- Exercise
Collect every line of the records below that contains the word "spread".

- Data for analysis

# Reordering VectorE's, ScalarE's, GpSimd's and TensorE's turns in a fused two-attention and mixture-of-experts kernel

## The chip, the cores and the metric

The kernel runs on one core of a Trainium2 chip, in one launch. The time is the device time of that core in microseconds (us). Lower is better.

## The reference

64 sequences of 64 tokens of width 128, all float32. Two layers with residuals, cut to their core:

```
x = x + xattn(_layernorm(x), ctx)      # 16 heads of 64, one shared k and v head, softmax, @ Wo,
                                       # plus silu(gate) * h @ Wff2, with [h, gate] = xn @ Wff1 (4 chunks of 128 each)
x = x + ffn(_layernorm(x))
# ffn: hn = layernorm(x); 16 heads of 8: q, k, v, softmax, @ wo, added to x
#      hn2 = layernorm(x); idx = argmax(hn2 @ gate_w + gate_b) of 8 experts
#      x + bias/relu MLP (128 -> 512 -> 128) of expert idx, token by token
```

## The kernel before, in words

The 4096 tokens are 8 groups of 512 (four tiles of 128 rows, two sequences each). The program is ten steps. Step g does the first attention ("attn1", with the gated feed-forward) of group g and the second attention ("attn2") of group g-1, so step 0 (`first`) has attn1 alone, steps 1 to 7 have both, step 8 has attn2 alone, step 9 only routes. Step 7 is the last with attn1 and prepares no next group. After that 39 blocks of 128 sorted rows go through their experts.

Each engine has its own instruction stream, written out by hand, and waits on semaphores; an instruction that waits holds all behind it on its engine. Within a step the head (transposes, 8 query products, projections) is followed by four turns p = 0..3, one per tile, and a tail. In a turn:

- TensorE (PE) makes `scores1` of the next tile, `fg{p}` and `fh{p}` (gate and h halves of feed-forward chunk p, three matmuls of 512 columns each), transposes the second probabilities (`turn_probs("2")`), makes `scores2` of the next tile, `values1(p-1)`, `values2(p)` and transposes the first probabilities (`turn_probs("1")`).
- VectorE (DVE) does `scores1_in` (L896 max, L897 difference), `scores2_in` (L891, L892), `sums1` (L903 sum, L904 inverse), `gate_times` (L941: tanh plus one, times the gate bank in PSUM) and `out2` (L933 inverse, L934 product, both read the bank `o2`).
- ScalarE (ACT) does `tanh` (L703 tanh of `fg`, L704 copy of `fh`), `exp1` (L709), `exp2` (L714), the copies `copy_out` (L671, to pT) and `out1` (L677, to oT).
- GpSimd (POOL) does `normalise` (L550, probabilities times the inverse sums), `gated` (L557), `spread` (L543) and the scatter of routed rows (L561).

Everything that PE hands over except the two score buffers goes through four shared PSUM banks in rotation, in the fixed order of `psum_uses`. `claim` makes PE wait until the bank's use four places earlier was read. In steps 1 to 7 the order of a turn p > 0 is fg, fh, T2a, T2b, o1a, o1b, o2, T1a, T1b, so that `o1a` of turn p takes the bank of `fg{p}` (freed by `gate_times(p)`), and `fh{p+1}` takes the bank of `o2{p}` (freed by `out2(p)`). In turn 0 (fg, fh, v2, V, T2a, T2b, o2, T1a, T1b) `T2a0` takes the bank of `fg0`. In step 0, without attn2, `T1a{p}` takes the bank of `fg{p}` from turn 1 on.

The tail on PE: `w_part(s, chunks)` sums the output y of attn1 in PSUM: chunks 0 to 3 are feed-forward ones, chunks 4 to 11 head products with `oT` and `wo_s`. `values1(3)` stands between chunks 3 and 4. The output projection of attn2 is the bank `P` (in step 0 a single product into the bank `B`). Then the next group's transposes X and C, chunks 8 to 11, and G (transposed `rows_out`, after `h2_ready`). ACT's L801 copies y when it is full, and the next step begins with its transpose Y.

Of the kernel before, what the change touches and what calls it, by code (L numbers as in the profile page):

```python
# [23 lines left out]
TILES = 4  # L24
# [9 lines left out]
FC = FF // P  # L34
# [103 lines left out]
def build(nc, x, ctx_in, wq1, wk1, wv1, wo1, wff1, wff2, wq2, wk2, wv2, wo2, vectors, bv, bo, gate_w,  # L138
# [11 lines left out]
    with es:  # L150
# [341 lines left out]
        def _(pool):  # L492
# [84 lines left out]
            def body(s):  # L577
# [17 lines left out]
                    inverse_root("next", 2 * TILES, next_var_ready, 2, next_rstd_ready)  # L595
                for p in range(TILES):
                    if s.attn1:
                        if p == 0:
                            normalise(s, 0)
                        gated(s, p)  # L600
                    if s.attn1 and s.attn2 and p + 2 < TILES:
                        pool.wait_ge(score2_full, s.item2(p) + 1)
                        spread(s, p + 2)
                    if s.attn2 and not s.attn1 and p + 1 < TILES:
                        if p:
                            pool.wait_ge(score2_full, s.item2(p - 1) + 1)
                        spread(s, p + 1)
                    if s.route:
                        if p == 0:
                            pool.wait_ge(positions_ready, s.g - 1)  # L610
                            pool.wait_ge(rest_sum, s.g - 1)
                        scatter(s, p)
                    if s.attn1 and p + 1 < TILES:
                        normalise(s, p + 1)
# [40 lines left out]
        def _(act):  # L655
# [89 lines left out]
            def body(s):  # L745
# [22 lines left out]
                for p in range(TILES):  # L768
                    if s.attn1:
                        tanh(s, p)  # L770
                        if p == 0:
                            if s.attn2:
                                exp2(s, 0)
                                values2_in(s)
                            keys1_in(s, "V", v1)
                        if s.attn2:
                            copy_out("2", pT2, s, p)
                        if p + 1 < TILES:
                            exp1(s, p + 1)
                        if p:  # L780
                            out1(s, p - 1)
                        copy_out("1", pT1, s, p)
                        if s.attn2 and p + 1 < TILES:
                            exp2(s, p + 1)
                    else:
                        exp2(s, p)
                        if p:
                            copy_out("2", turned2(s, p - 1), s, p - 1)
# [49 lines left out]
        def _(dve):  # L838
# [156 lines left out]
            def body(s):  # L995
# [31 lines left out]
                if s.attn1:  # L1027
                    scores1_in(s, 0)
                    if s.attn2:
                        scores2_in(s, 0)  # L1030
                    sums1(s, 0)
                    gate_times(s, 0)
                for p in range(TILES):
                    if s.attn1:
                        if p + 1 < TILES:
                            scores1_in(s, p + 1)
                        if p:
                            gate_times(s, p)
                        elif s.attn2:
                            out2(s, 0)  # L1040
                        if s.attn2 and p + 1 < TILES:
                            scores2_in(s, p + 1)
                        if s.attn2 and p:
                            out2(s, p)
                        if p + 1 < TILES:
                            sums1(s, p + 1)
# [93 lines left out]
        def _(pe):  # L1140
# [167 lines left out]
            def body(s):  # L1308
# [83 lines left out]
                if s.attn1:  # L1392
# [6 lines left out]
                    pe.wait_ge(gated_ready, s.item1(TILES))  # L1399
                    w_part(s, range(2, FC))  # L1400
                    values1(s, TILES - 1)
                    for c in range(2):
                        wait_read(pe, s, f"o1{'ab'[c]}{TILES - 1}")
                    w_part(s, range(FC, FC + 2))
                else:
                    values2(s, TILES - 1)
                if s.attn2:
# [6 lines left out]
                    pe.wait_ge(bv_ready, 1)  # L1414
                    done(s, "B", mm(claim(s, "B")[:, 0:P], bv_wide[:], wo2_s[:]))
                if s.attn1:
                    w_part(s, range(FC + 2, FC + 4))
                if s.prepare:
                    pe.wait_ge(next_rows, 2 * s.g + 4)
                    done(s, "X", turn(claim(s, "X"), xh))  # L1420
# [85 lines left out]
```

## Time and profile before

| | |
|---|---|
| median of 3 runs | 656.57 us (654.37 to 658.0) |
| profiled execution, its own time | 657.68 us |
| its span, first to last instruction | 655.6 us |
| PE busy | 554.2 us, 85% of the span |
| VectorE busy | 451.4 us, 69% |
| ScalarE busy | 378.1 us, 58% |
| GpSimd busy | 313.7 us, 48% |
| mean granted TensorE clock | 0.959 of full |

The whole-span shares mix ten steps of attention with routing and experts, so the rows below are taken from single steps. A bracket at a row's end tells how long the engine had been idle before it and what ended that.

- Result for this exercise
- GpSimd (POOL) does `normalise` (L550, probabilities times the inverse sums), `gated` (L557), `spread` (L543) and the scatter of routed rows (L561).
                        spread(s, p + 2)
                        spread(s, p + 1)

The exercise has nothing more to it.